I use the same one--these super cheap ones are all produced with pirated Elm 327 chip sets, so their functionality is pretty limited. I have used it for simple diagnostics and code resets on both my Tundra and our late Volvo V70--things like the O2 sensor related codes (emissions) that are part of the universal implementation.

As I understand it, the OBD-II diagnostics are written in such a way that the first set of data registers are implemented the same on all vehicles--and that's what the cheap scanners can read (and often reset).

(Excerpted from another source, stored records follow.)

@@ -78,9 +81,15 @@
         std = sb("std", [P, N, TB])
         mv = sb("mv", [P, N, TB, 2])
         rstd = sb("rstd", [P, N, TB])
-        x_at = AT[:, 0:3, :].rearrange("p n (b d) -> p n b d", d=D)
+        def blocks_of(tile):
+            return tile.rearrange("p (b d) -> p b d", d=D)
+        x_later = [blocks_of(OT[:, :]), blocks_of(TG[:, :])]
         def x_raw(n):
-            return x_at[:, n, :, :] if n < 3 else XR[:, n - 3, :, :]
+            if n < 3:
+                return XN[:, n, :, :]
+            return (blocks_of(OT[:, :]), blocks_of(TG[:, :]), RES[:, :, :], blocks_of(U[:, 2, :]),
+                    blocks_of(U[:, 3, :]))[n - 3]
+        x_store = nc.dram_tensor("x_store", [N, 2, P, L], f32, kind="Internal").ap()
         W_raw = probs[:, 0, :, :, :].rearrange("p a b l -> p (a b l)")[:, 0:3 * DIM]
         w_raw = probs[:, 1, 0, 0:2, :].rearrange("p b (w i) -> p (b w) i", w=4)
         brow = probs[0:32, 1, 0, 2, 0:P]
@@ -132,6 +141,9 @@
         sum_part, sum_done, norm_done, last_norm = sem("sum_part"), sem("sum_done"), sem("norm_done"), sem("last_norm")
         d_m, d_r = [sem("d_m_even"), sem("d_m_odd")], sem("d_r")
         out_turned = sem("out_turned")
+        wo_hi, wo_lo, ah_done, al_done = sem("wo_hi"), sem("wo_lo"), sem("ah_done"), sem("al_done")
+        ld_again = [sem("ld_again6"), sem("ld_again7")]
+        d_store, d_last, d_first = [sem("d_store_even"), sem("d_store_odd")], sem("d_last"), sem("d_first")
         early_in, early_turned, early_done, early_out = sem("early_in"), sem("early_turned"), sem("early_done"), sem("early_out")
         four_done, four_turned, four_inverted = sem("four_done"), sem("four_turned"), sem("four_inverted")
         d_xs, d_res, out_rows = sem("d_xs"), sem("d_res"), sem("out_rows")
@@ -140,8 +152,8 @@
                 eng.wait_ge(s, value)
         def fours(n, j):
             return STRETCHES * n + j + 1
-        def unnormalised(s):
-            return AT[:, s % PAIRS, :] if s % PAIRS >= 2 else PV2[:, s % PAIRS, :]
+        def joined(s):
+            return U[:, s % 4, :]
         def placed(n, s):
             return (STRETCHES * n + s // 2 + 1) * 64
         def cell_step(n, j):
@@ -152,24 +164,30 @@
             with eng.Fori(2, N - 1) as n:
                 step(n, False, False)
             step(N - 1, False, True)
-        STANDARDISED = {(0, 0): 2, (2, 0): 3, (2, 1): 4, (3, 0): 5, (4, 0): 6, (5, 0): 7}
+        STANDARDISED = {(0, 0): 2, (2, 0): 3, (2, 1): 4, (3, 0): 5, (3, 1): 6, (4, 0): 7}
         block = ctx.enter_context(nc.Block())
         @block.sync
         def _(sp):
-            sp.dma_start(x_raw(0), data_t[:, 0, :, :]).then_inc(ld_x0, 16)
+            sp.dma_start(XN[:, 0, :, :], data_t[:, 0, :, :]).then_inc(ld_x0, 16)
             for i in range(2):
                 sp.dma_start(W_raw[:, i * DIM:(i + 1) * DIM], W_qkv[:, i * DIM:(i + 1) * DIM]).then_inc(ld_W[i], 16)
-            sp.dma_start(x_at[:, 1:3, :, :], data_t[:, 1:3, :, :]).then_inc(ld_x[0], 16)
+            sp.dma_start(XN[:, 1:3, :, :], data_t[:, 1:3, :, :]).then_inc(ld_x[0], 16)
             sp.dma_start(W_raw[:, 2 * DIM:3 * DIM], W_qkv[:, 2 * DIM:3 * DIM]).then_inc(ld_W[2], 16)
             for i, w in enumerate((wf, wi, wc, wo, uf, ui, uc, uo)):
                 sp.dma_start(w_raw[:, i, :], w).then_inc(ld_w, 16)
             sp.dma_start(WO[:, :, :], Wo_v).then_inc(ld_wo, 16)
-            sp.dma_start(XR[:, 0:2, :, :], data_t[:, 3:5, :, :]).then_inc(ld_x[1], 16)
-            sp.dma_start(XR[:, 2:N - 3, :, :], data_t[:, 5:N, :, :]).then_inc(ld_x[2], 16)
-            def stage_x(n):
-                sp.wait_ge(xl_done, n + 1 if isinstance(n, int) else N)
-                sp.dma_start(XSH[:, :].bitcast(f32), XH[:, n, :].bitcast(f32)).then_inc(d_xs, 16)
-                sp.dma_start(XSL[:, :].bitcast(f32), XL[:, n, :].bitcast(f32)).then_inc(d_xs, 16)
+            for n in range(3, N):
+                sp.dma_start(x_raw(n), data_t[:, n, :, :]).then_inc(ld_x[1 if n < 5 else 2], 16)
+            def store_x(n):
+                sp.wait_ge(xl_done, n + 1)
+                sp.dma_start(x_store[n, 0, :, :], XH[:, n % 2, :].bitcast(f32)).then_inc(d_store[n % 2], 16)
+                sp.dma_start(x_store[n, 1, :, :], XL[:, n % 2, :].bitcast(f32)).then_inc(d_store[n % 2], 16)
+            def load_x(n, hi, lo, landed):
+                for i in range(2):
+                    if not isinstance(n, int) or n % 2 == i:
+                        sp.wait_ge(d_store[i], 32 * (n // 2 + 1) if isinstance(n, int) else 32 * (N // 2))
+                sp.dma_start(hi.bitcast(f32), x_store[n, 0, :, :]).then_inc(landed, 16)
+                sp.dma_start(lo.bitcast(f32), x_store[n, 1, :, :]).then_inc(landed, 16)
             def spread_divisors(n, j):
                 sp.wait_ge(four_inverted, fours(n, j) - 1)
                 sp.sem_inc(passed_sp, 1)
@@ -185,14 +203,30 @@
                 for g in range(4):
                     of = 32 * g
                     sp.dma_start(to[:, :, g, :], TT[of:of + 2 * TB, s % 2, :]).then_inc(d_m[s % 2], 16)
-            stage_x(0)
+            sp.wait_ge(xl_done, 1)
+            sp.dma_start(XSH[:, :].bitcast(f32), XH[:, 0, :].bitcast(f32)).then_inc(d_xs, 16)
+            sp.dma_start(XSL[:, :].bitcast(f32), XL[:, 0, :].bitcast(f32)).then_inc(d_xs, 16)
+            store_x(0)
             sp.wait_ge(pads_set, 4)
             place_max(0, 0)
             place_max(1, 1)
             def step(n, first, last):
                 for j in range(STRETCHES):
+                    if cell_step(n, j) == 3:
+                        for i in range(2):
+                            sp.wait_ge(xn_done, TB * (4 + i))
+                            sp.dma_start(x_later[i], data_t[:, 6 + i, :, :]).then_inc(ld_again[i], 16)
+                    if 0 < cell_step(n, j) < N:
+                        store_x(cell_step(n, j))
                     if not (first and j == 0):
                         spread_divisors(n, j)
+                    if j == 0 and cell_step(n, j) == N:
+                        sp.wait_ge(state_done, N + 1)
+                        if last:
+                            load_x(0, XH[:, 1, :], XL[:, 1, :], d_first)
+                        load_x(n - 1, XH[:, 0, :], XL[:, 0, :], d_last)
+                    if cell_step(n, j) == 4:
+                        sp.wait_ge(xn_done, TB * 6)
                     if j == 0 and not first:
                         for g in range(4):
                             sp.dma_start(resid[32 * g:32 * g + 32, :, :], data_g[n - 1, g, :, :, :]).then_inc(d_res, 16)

Then there is a set of extended registers where each manufacturer implements as they see fit, so often anything in those registers requires a manufacturer's specific device to reset (and often even to read them). So all the VW guys buy the aftermarket VCDS from Ross Tech (VW-Audi) for full functionality, the Volvo guys are buying pirated copies of the Volvo specific device (name escapes me), and the Mercedes people have to use the dealer (and the Bosch 'Hammer') that I don't think has been pirated.

Pre OBD-II--someone mentioned light sequences and the rest--those were all supplanted/replaced by OBD-II.

jimcav
05-17-2019, 01:38 PM
i got the link scanner, code was P2004, not serious, IMRC control valve stuck open on bank 1
Quick web search showed the plastic bushings crack and fall off, the the control linkage arm pops off. I opened my hood and sure enough, the bushing is gone and the arm is free of the bracket. what is really weird is the linkage arm to the other bank is not even there, and looks like it hasn't been in a long time. I went back into our service records and there was a comment about the linkage missing and "check TSB?" so it has run for years with no issue with one bank of the engine not having that valve close ever, and now the other is in "open", so i assume all it does is waste fuel at lower rpms etc. I'll order the bushing--it seems easy to do myself...

AngryScientist
05-17-2019, 01:49 PM
great. glad that worked out for you jim.

a cheap code scanner is a must have if you keep cars on the road for a while.

ScottW
05-17-2019, 05:25 PM
...so i assume all it does is waste fuel at lower rpms etc...

Theoretically it's proper function is the opposite of that. Intake runner flappers are called different things by different manufacturers but their purpose is to induce air turbulence in the intake runners, which helps to more completely atomize the fuel (on port injected engines) so the engine runs more efficiently and/or smoothly at lower rpms and lower intake air temperatures. If you were to notice symptoms it would likely be at low loads or idle, particularly on cold starts in winter. Or you may notice nothing, depending.

The flip side to those flappers is even when they're fully open, there's still a metal rod and a small cross-section of the flapper sitting in the intake runners. On track cars or dyno queens, some people surgically remove that slight restriction from the intake to pick up the few extra hp on the top end.